WORKING DATA:
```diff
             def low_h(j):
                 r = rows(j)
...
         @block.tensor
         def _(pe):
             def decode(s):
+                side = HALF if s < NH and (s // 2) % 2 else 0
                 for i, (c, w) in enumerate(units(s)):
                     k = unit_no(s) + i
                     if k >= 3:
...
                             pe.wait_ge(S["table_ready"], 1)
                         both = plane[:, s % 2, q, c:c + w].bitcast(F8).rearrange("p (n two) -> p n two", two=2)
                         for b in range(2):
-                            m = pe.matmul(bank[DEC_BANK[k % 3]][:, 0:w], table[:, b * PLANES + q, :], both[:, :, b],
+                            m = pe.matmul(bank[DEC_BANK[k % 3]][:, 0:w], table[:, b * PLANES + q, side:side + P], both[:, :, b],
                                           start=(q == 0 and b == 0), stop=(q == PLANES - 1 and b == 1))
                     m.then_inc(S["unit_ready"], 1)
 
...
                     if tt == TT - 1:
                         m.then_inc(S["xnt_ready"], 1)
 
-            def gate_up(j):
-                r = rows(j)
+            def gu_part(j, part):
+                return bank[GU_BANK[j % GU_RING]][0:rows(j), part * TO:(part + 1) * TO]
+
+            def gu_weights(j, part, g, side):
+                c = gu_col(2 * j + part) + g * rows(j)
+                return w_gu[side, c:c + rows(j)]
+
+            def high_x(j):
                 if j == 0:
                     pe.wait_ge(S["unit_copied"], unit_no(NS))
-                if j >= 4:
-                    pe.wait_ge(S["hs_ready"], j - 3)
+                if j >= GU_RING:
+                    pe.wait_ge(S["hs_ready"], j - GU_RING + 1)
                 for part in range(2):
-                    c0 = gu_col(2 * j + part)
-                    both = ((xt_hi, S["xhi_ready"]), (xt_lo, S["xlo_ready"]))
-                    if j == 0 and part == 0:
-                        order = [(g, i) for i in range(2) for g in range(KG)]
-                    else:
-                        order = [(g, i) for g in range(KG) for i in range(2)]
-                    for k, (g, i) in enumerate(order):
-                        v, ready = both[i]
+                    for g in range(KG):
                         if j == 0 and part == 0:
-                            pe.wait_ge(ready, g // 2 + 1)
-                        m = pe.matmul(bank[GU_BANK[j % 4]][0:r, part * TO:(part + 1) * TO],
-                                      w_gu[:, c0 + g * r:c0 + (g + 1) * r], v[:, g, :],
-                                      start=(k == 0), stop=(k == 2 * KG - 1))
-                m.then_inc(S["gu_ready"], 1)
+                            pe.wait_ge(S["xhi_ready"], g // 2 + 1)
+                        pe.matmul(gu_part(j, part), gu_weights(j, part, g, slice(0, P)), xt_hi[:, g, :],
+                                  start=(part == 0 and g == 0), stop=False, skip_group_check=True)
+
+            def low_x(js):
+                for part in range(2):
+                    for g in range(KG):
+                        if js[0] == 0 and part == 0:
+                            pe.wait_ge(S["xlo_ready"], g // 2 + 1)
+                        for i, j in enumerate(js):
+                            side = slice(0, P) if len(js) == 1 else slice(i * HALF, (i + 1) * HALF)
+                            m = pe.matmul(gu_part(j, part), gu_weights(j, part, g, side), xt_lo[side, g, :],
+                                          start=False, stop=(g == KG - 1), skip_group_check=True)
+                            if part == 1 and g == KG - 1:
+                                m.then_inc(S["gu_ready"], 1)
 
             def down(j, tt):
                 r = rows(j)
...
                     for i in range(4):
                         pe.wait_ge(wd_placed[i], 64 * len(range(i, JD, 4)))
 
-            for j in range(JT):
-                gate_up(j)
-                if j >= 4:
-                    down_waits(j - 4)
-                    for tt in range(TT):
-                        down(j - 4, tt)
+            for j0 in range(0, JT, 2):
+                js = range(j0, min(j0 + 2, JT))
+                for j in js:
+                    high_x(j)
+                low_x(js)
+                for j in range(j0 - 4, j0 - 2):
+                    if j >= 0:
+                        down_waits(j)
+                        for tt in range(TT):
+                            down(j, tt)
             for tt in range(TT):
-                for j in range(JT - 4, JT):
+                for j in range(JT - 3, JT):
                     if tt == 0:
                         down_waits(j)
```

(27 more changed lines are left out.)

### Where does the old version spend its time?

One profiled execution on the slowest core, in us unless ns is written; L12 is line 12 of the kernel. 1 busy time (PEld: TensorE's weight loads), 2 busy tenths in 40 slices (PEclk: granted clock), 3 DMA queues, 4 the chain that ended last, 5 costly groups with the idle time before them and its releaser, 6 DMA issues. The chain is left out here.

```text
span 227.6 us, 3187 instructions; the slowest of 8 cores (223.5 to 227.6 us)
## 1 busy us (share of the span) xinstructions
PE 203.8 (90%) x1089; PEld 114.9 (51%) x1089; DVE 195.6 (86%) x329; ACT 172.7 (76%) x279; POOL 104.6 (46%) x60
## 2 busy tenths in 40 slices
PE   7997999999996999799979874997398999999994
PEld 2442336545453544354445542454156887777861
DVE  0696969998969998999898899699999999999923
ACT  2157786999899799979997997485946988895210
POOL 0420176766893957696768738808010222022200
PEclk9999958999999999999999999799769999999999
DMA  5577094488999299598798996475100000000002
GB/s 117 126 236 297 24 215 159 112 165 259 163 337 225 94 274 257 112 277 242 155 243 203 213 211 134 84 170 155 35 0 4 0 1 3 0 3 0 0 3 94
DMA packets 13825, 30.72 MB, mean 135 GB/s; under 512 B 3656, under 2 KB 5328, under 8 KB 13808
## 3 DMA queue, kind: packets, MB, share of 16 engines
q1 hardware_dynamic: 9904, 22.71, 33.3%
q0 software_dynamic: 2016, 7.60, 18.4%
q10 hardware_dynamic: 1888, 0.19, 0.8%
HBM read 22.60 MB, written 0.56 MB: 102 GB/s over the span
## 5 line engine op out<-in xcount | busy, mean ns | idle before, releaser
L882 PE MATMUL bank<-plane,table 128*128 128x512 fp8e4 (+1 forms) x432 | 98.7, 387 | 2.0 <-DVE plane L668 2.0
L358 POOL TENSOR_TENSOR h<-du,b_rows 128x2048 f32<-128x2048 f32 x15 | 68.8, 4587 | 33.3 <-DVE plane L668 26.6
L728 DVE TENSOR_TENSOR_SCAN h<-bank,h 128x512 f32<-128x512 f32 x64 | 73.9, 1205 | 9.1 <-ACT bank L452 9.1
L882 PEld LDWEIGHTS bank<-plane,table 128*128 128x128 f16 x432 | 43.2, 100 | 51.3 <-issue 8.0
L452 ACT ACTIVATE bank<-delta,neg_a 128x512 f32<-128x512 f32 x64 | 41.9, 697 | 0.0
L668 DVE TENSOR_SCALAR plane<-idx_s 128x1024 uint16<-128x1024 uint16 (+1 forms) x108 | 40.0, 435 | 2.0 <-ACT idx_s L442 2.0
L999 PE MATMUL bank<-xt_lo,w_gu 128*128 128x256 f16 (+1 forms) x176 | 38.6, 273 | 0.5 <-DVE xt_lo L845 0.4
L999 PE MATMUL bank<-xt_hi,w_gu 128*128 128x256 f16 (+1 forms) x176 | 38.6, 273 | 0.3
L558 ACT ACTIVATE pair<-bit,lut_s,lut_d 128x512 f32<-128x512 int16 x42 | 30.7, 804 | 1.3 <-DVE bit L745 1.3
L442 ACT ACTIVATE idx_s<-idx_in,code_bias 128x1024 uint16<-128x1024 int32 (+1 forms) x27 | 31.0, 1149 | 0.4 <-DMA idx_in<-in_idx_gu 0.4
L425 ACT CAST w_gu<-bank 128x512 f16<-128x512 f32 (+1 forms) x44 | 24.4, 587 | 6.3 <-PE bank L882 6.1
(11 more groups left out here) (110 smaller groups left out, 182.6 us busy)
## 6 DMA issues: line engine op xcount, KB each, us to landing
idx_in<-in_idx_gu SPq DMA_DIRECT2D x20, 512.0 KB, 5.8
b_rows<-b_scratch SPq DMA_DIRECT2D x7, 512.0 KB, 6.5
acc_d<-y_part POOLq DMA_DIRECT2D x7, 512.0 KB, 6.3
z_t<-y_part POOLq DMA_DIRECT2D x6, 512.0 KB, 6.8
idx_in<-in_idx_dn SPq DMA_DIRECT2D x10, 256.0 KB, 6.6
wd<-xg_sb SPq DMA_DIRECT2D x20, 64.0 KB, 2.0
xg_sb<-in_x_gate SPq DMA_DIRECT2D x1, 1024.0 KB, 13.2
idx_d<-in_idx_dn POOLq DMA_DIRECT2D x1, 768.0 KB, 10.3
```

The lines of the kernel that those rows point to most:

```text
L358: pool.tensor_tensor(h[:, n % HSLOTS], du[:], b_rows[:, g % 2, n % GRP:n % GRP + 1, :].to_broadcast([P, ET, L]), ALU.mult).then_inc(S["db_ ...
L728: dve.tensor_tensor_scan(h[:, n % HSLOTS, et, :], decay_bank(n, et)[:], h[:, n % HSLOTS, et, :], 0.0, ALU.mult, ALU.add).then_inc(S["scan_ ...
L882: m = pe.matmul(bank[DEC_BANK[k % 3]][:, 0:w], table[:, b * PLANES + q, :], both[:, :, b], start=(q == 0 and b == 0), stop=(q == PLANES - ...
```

...

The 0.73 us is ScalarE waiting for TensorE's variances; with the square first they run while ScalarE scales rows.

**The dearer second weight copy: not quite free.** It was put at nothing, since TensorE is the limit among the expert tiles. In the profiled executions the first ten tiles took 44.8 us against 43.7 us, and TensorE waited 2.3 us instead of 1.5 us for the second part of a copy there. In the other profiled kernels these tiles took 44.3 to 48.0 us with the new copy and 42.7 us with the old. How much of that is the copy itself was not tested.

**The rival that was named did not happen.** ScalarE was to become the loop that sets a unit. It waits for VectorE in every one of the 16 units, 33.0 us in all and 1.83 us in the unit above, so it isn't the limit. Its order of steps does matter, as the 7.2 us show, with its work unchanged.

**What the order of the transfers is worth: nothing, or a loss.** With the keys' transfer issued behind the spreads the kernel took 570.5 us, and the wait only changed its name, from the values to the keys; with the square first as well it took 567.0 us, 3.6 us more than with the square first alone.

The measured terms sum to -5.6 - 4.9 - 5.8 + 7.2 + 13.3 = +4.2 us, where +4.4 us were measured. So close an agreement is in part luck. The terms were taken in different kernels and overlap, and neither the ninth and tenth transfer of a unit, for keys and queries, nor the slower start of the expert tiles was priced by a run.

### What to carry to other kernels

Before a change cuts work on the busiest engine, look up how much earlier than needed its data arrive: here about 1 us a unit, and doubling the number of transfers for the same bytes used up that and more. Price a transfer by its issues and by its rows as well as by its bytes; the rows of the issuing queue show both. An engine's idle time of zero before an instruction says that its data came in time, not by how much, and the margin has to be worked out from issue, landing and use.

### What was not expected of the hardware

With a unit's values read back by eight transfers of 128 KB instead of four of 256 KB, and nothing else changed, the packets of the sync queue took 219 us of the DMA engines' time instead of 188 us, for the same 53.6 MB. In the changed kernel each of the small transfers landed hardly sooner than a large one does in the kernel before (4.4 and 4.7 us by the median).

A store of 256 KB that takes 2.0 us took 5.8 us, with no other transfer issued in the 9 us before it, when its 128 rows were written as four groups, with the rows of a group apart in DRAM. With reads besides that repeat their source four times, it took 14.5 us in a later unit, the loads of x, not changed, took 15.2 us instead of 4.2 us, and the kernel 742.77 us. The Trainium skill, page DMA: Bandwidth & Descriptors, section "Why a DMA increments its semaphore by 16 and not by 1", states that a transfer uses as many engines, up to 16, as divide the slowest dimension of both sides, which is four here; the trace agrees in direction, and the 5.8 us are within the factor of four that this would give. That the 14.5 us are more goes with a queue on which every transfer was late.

TASK ITEM:
Take the word "ACTIVATE" and find each line of the material that contains it. Copy those lines.

RESPONSE TO THIS TASK:
L452 ACT ACTIVATE bank<-delta,neg_a 128x512 f32<-128x512 f32 x64 | 41.9, 697 | 0.0
L558 ACT ACTIVATE pair<-bit,lut_s,lut_d 128x512 f32<-128x512 int16 x42 | 30.7, 804 | 1.3 <-DVE bit L745 1.3
L442 ACT ACTIVATE idx_s<-idx_in,code_bias 128x1024 uint16<-128x1024 int32 (+1 forms) x27 | 31.0, 1149 | 0.4 <-DMA idx_in<-in_idx_gu 0.4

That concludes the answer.